SECURITIES AND EXCHANGE COMMISSION

Washington, D.C. 20549

 

 

FORM 8-K

 

 

CURRENT REPORT

Pursuant to Section 13 or 15(d) of The

Securities Exchange Act of 1934

Date of Report (Date of earliest event reported) August 9, 2012 (August 7, 2012)

 

 

Aircastle Limited

(Exact name of registrant as specified in its charter)

 

 

 

Bermuda   001-32959   98-0444035

(State or other jurisdiction

of incorporation)

 

(Commission

File Number)

 

(IRS Employer

Identification No.)

c/o Aircastle Advisor LLC, 300 First Stamford Place,

Stamford, Connecticut

  06902
(Address of principal executive offices)   (Zip Code)

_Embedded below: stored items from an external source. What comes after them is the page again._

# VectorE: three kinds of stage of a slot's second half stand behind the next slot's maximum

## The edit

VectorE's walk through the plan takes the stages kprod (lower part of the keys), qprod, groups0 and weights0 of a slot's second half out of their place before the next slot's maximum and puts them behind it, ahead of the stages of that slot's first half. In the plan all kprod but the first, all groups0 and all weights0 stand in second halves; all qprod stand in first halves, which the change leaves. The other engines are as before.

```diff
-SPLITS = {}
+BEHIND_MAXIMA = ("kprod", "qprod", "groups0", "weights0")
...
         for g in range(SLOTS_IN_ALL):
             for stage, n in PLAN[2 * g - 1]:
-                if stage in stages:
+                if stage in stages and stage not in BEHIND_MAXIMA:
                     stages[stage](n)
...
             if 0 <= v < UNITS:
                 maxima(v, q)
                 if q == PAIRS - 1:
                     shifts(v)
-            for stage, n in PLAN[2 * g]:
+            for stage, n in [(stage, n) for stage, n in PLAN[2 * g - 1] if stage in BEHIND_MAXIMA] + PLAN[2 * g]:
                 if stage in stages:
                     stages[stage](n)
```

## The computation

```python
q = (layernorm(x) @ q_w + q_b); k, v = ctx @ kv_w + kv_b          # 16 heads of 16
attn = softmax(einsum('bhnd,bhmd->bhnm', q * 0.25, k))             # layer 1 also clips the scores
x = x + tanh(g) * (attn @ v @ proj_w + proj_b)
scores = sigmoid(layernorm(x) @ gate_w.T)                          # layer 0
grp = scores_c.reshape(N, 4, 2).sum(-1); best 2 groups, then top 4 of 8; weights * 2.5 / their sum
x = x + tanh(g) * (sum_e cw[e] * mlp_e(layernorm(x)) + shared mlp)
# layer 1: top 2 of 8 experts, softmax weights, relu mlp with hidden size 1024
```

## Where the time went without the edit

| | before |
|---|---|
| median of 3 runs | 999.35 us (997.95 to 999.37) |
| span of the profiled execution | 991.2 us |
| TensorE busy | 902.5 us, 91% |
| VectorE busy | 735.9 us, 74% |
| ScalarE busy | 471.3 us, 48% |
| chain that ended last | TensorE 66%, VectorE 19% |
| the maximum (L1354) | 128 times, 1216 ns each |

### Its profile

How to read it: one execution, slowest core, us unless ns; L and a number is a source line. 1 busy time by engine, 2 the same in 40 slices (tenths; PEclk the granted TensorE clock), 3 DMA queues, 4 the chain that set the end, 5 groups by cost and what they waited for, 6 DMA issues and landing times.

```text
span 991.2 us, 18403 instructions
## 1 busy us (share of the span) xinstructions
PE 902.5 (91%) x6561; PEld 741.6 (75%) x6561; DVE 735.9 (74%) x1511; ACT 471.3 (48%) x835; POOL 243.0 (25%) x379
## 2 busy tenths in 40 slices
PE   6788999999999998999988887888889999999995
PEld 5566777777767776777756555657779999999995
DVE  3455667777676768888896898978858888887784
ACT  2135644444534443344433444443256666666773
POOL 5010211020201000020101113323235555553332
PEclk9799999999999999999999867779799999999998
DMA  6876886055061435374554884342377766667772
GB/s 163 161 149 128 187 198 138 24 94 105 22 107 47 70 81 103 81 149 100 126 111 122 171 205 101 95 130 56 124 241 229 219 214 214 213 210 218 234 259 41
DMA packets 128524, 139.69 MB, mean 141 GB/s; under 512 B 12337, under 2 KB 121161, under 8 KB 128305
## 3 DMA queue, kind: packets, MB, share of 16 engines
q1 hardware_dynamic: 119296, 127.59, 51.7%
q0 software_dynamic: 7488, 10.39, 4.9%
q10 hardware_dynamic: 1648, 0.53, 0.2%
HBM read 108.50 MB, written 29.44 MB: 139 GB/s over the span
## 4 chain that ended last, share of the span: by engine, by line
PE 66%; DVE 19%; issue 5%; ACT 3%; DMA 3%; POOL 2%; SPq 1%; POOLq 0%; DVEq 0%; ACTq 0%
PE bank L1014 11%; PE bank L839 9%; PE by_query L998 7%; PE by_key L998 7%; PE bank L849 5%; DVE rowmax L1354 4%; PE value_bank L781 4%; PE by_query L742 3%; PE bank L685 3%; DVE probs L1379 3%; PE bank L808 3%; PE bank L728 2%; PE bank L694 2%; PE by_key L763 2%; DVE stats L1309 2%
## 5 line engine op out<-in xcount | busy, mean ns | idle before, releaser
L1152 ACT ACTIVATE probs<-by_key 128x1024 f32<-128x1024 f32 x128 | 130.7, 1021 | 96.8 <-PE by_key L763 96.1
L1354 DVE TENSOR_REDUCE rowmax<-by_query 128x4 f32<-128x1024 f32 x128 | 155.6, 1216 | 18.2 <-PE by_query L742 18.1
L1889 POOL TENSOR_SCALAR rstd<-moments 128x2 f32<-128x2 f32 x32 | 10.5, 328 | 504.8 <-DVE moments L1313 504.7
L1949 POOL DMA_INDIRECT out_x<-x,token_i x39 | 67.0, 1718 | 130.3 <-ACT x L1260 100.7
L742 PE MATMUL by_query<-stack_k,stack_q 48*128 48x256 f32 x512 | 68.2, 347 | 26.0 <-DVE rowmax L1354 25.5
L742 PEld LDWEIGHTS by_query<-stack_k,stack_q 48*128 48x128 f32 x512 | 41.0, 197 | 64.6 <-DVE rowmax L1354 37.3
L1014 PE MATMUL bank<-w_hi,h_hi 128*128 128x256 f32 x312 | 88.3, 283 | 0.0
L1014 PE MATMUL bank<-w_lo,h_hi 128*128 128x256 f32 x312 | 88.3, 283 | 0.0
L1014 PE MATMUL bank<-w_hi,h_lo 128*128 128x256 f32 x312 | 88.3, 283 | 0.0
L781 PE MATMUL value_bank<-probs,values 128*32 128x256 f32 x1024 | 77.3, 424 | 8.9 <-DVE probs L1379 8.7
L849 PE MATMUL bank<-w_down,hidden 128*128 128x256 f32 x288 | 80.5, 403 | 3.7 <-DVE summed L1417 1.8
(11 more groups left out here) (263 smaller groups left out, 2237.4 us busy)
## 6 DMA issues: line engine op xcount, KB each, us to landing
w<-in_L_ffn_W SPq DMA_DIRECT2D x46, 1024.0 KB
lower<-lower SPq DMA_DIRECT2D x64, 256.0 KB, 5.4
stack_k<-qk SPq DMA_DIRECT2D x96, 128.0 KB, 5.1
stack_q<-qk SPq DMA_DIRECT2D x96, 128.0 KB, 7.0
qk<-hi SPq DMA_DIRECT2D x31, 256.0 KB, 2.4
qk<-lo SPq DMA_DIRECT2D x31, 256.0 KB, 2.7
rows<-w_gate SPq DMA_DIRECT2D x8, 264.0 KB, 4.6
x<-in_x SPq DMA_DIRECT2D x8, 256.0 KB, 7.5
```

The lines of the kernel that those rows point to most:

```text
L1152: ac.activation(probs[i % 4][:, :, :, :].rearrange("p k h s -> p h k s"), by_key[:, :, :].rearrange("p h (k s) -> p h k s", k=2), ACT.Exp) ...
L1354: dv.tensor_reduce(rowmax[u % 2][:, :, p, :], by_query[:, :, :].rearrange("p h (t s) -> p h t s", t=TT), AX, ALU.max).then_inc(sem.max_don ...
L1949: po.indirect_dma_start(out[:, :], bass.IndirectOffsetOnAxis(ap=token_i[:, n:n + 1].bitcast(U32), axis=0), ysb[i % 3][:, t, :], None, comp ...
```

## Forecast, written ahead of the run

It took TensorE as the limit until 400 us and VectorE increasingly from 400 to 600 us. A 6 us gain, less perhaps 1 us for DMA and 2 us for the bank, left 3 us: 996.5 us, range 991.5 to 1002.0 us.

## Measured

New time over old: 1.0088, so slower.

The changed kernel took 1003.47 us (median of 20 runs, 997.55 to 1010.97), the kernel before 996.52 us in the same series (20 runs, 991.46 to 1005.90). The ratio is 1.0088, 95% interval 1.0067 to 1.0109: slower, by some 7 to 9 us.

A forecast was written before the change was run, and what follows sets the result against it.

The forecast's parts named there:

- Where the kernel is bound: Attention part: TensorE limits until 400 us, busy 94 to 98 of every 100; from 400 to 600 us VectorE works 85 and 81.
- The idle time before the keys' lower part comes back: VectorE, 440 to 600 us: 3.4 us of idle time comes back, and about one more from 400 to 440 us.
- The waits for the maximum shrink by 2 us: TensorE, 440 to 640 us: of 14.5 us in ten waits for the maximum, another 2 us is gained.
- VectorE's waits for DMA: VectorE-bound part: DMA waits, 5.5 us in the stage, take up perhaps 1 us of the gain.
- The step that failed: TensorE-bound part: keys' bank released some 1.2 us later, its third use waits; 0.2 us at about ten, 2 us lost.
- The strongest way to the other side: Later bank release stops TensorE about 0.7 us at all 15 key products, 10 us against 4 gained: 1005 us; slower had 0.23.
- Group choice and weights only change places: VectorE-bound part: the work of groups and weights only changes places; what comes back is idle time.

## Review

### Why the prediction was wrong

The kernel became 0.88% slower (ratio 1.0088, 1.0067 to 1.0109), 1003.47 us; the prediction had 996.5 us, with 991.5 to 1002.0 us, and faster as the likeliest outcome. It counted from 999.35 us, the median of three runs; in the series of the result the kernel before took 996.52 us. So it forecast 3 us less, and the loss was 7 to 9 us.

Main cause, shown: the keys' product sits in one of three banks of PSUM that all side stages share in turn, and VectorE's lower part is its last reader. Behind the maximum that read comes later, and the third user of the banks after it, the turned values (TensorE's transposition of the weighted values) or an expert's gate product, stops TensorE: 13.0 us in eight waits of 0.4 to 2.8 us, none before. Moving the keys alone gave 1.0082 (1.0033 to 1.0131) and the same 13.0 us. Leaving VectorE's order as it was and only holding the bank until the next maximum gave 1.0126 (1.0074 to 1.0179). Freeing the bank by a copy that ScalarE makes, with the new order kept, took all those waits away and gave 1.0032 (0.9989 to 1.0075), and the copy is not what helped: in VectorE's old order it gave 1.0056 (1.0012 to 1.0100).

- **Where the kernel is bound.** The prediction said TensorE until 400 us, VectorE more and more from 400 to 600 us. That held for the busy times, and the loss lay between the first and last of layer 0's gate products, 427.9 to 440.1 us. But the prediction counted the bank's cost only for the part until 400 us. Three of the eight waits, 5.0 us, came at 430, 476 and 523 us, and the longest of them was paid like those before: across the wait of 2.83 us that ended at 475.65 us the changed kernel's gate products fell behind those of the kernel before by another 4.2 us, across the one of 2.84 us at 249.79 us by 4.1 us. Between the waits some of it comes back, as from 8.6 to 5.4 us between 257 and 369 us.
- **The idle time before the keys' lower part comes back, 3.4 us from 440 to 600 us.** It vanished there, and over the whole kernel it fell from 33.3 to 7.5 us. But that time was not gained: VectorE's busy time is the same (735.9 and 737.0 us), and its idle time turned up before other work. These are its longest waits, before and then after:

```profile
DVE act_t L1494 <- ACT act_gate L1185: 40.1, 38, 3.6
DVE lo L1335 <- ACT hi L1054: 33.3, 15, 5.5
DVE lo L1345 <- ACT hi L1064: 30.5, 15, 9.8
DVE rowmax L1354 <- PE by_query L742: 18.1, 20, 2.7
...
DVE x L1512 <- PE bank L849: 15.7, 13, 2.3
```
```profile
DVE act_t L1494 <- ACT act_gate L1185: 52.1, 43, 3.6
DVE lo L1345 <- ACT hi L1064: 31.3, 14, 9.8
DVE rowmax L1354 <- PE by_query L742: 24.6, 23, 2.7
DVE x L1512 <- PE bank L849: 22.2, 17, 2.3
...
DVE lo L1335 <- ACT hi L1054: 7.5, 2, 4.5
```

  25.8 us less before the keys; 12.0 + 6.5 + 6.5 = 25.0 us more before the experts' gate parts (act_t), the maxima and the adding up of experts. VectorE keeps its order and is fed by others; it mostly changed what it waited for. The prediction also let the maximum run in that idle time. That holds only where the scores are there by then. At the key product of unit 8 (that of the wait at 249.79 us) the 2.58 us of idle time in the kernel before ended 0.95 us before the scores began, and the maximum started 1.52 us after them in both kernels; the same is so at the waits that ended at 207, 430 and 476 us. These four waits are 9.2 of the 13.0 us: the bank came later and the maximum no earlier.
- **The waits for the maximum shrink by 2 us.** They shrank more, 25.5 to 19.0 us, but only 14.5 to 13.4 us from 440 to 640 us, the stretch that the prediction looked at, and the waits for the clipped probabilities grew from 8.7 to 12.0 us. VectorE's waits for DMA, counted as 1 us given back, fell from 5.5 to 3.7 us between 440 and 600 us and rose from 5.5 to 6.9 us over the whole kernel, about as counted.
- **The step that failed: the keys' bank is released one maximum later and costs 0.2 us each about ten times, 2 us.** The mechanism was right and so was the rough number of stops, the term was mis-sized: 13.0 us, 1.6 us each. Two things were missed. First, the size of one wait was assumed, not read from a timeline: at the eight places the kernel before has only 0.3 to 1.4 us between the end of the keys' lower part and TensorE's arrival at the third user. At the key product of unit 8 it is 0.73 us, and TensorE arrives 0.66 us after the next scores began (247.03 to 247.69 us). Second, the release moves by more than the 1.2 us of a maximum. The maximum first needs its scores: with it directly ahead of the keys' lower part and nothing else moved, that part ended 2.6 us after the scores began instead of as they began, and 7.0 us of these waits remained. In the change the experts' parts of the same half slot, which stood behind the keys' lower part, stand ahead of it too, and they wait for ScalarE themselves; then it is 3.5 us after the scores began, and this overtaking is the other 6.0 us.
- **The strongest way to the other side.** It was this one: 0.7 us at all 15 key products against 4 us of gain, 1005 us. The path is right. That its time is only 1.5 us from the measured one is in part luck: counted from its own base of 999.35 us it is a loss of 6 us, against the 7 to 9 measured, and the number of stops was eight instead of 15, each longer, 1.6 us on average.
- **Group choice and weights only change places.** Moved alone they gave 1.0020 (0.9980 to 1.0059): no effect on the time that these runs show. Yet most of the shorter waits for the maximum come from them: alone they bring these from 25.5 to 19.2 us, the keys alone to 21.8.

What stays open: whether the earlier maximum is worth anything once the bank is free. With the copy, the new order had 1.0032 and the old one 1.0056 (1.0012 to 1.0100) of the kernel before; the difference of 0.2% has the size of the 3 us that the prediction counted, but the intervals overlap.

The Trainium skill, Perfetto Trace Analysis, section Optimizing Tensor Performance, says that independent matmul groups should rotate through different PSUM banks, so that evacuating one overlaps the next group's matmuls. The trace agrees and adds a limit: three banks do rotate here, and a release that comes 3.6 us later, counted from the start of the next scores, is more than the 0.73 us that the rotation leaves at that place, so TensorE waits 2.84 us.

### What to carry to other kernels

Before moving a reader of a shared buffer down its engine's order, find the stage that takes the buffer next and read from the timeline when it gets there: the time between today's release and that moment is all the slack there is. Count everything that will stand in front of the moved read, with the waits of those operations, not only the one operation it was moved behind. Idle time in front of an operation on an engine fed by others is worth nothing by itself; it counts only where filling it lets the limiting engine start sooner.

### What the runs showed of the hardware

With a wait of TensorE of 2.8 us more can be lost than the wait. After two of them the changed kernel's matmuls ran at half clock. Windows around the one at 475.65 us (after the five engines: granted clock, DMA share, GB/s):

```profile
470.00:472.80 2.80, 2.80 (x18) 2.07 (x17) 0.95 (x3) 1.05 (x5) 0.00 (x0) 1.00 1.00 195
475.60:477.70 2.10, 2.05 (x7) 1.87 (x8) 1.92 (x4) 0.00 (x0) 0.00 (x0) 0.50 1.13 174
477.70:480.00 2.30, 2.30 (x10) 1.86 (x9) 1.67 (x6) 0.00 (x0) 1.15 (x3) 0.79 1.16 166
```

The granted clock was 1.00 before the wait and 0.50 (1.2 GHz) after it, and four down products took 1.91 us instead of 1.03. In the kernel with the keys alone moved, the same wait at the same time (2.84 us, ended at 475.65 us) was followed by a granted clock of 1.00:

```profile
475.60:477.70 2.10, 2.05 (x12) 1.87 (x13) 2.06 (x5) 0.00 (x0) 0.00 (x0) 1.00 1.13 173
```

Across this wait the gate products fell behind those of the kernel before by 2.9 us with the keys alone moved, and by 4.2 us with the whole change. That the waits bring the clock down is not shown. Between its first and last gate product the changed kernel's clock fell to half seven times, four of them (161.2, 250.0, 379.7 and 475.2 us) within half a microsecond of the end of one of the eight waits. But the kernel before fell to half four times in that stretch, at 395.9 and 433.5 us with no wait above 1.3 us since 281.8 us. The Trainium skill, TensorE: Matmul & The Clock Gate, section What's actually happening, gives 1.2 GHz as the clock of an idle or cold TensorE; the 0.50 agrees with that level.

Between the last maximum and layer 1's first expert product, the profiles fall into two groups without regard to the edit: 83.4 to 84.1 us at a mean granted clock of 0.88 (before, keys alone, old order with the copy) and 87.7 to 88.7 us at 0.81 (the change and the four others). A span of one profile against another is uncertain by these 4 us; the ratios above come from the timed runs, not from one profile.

Registrant’s telephone number, including area code (203) 504-1020

(Former name or former address, if changed since last report.)

 

 

Check the appropriate box below if the Form 8-K filing is intended to simultaneously satisfy the filing obligation of the registrant under any of the following provisions (see General Instruction A.2. below):

 

¨ Written communications pursuant to Rule 425 under the Securities Act (17 CFR 230.425)

 

¨ Soliciting material pursuant to Rule 14a-12 under the Exchange Act (17 CFR 240.14a-12)

 

¨ Pre-commencement communications pursuant to Rule 14d-2(b) under the Exchange Act (17 CFR 240.14d-2(b))

 

¨ Pre-commencement communications pursuant to Rule 13e-4(c) under the Exchange Act (17 CFR 240.13e-4(c))

 


Item 8.01    Other Events.

On August 7, 2012, Aircastle Limited (the “Company”) announced that funds managed by affiliates of Fortress Investment Group LLC would offer 9,250,000 common shares pursuant to the Company’s shelf registration statement which was previously filed with the Securities and Exchange Commission. The Company also announced that the common shares purchased by the underwriters are expected to be offered for resale from time to time in negotiated transactions or otherwise, at market prices on the New York Stock Exchange prevailing at the time of sale, at prices related to such prevailing market prices or otherwise. A copy of the press release announcing the offering is attached hereto as Exhibit 99.1 and is incorporated herein by reference.

The Company will not sell any shares in the offering and will not receive any proceeds from the offering.

Goldman, Sachs & Co. is acting as underwriter for the offering.

Item 9.01    Financial Statements and Exhibits

 

(d) Exhibit:

 

Exhibit

Number

  

Description

99.1    Press Release dated August 7, 2012.


SIGNATURE

Pursuant to the requirements of the Securities Exchange Act of 1934, the registrant has duly caused this report to be signed on its behalf by the undersigned hereunto duly authorized.

 

    AIRCASTLE LIMITED
   

 

(Registrant)

   

 

By:

 

/s/ David Walton

      David Walton
      Chief Operating Officer, General Counsel and Secretary

 

Date: August 9, 2012

     


EXHIBIT INDEX

 

Exhibit

Number

  

Description

99.1    Press Release dated August 7, 2012.